> WHAT THE TASK ASKS: Below are some records. Reproduce them exactly from their first line through the line with "chain[0] = chain[0] + 1", inclusive.

> LISTED ENTRIES:
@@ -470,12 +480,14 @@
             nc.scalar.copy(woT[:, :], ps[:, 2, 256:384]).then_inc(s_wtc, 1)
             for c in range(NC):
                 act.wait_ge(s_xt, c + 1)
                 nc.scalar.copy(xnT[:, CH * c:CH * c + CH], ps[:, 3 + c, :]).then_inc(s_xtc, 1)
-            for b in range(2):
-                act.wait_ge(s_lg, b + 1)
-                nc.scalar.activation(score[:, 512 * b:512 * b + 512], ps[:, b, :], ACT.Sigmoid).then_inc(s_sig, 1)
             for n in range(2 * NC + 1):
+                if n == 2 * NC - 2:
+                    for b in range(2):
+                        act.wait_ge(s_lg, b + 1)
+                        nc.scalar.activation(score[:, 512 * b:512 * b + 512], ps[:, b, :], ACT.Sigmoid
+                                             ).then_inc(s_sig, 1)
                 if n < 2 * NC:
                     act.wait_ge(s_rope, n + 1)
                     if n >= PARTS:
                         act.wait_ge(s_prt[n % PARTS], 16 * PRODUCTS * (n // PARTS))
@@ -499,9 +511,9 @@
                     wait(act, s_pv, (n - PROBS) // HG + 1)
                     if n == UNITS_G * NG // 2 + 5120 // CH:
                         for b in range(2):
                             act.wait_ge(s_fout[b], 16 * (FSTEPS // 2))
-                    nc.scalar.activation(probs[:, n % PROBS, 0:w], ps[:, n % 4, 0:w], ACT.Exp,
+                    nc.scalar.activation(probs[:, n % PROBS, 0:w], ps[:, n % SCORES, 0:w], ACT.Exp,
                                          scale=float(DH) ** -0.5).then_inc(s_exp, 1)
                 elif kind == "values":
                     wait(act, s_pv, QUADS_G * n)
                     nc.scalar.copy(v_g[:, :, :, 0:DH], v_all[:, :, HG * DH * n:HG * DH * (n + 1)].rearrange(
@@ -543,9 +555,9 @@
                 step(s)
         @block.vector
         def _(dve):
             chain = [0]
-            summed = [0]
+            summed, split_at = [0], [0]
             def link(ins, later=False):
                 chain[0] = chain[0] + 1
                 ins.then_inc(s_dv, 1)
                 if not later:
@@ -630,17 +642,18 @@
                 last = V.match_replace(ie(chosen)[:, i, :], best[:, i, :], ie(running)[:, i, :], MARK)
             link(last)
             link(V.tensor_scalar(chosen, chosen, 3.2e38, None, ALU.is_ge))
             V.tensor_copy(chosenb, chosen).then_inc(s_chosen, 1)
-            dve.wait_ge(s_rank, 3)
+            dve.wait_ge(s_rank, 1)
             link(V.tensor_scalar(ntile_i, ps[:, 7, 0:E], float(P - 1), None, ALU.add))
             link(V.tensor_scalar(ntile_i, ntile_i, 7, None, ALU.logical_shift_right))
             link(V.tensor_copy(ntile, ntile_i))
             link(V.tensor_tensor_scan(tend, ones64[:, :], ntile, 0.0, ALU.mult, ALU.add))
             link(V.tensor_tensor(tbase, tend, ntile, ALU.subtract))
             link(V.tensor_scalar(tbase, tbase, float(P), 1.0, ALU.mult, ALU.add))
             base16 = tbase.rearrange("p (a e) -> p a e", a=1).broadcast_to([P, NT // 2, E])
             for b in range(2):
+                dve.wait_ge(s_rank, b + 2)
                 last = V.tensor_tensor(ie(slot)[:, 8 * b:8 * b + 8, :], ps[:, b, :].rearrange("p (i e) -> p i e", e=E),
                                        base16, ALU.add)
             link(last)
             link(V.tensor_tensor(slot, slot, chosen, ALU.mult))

> COMPLETED TASK:
@@ -470,12 +480,14 @@
             nc.scalar.copy(woT[:, :], ps[:, 2, 256:384]).then_inc(s_wtc, 1)
             for c in range(NC):
                 act.wait_ge(s_xt, c + 1)
                 nc.scalar.copy(xnT[:, CH * c:CH * c + CH], ps[:, 3 + c, :]).then_inc(s_xtc, 1)
-            for b in range(2):
-                act.wait_ge(s_lg, b + 1)
-                nc.scalar.activation(score[:, 512 * b:512 * b + 512], ps[:, b, :], ACT.Sigmoid).then_inc(s_sig, 1)
             for n in range(2 * NC + 1):
+                if n == 2 * NC - 2:
+                    for b in range(2):
+                        act.wait_ge(s_lg, b + 1)
+                        nc.scalar.activation(score[:, 512 * b:512 * b + 512], ps[:, b, :], ACT.Sigmoid
+                                             ).then_inc(s_sig, 1)
                 if n < 2 * NC:
                     act.wait_ge(s_rope, n + 1)
                     if n >= PARTS:
                         act.wait_ge(s_prt[n % PARTS], 16 * PRODUCTS * (n // PARTS))
@@ -499,9 +511,9 @@
                     wait(act, s_pv, (n - PROBS) // HG + 1)
                     if n == UNITS_G * NG // 2 + 5120 // CH:
                         for b in range(2):
                             act.wait_ge(s_fout[b], 16 * (FSTEPS // 2))
-                    nc.scalar.activation(probs[:, n % PROBS, 0:w], ps[:, n % 4, 0:w], ACT.Exp,
+                    nc.scalar.activation(probs[:, n % PROBS, 0:w], ps[:, n % SCORES, 0:w], ACT.Exp,
                                          scale=float(DH) ** -0.5).then_inc(s_exp, 1)
                 elif kind == "values":
                     wait(act, s_pv, QUADS_G * n)
                     nc.scalar.copy(v_g[:, :, :, 0:DH], v_all[:, :, HG * DH * n:HG * DH * (n + 1)].rearrange(
@@ -543,9 +555,9 @@
                 step(s)
         @block.vector
         def _(dve):
             chain = [0]
-            summed = [0]
+            summed, split_at = [0], [0]
             def link(ins, later=False):
                 chain[0] = chain[0] + 1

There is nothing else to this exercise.